Procedure for bottling 2 Old Ales on March 11th, 2008

a. Prepare bucket, bottles, hoses, priming sugar(s) before starting
b. Pre-carbdrop bottles for unmixed portions
c. Bottle 10 bottles of FRESH
d. Rack 1.75 gal FRESH into 3gal carboy
e. Rack rest into bucket, take FG, then add priming sugar (cover)
f. Bottle 10 bottles of OLD, and take FG sample
g. Rack OLD to fill 3gal carboy (1.25 gal)
h. Rack rest of OLD into bucket
i. Bottle (3.8 gal)
j. Start cleaning EVERYTHING!!!
k. Don't mix up bottles/label them

Most of this batch went into 12 ounce bottles because I'll probably want smaller servings, plus they will make the batch last longer with more bottles reserved for extended cellaring. The blended portion for bottling was at a ratio very close to 2-parts Ancient Ale to 1-part Fresh Old Ale. A portion of each was bottled on its own, so it should be interesting to compare all three beers.

As for the 3 gallon blend for additional bulk aging, the ratio is 58% Fresh Old Ale to 42% Ancient Ale. Only a day later did I notice renewed fermentation by the wild yeast strains. It won't age quite as long, and will be dry hopped and oaked towards the end of this period. It will be bottled straight and blended with a different style of beer (northern brown or robust porter or perhaps an imperial IPA).

So far it has been a very rewarding experience, and I'm excited to see how all of these old ales mature and compare. I will be writing about the results in a future post. At this point in time, I just want to say that aging beer this way takes it to a whole new and much higher level in overall quality. It just doesn't taste anything like home brew anymore...more comparable to a fine wine or barrel aged craft beer. I highly recommend extended aging (with or without wild yeasts & lactic bacteria) and blending beer for those who like these styles, and those who have a good deal of patience!

5 comments:

Anonymous said...

You've inspired me to do a bulk age 5 gallon batch. I might try a hop-less version, the way costs are these days.
How do the hop flavors and aromas hold up after that long?

I've been going through quite a few recipes from the Sacred herbal and healing beers. I have been having decent luck with some recipes, (horehound worked quite well. Naturally, all those recipes that called for cane sugars as opposed to malt turned out awful). 5 gallons of chamomile-English-brown should be going on tap within the month. I am still curious to read the tasting notes from your four 1-gallon herbals.

Some time in the next few months, when I get my cellar stocked up again, we should perhaps get together for a bottle swap. Keep it up.

Prost,

Ian.

Ted Danyluk said...

Ian,

Aging beer for a long period of time will definitely soften the total hop profile (first aroma, flavor and then bittering) With a beer that is still fermenting on wild yeasts, the hops fade away significantly. Not necessarily, but in general, two things will make for a better aged beer, alcohol and hop bitterness. So if you are considering no hops, I would recommend that some bittering hops get added.

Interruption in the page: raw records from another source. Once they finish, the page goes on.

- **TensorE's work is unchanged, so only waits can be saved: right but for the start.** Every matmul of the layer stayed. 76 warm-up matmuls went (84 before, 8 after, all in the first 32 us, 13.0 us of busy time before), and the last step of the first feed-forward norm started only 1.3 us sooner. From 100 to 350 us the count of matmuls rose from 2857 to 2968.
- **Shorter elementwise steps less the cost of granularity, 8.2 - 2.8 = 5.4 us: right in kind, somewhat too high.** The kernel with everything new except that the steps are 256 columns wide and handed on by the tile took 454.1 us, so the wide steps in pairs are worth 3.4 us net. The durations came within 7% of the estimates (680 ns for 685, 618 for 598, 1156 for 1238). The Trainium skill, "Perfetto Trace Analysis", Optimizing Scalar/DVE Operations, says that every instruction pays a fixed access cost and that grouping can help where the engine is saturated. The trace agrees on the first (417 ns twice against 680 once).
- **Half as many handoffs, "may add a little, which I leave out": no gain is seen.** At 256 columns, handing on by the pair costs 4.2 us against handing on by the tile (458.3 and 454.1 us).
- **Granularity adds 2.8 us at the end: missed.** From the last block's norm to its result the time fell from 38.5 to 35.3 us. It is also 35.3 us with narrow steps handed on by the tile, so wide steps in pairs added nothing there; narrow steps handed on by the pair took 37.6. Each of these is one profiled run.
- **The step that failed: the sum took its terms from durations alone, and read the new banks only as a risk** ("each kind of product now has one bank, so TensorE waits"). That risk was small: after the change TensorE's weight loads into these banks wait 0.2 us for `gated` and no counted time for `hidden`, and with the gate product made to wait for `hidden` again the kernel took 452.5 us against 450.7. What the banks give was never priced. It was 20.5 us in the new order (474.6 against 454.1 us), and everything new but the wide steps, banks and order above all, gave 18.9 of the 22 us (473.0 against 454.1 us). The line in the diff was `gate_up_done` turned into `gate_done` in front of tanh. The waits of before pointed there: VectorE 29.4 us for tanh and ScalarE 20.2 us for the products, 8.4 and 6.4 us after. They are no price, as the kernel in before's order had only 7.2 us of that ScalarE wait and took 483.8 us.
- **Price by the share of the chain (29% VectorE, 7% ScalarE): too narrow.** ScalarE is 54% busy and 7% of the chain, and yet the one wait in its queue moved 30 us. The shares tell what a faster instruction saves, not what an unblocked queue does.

I would really like to hear more about your herbal beer adventures. Sounds like we may have some ideas in common. I will be getting around to posting my 4-herbal beer results pretty soon, and that goes for a good handful of beers as well.

Are you in Chicago? Definitely would like to hook-up.

Helge said...

Ted,
I ride for Half Acre and I wanted to ask you a couple questions about homebrew here in Chicago (new to the city)!

Shoot me an email:
hfpedersen at gmail

muehlbucks said...

Ted - this blog rules. I started brewing again a few months ago after a several year hiatus. I'm trying to organize/host a homebrew party/tasting sometime this summer in Chicago. I've been making some pretty tasty brews with a buddy that I'd like to share and I'd be very interested to try yours.

Cheers,

Eric

Ted Danyluk said...

Helge, I look forward to keeping in touch with you, and would be happy to have you along on a brewday soon.

Thanks a lot Eric. I really appreciate hearing your enthusiasm.

I would be more than happy to bring some brews along for that. Please let me know in advance, so I can set more aside.

I was also wanted to celebrate this rewarding hobby by hosting a Chicago Homebrewer's Tasting event. Knowing a couple handful of brewers would definitely make for a pretty large gathering.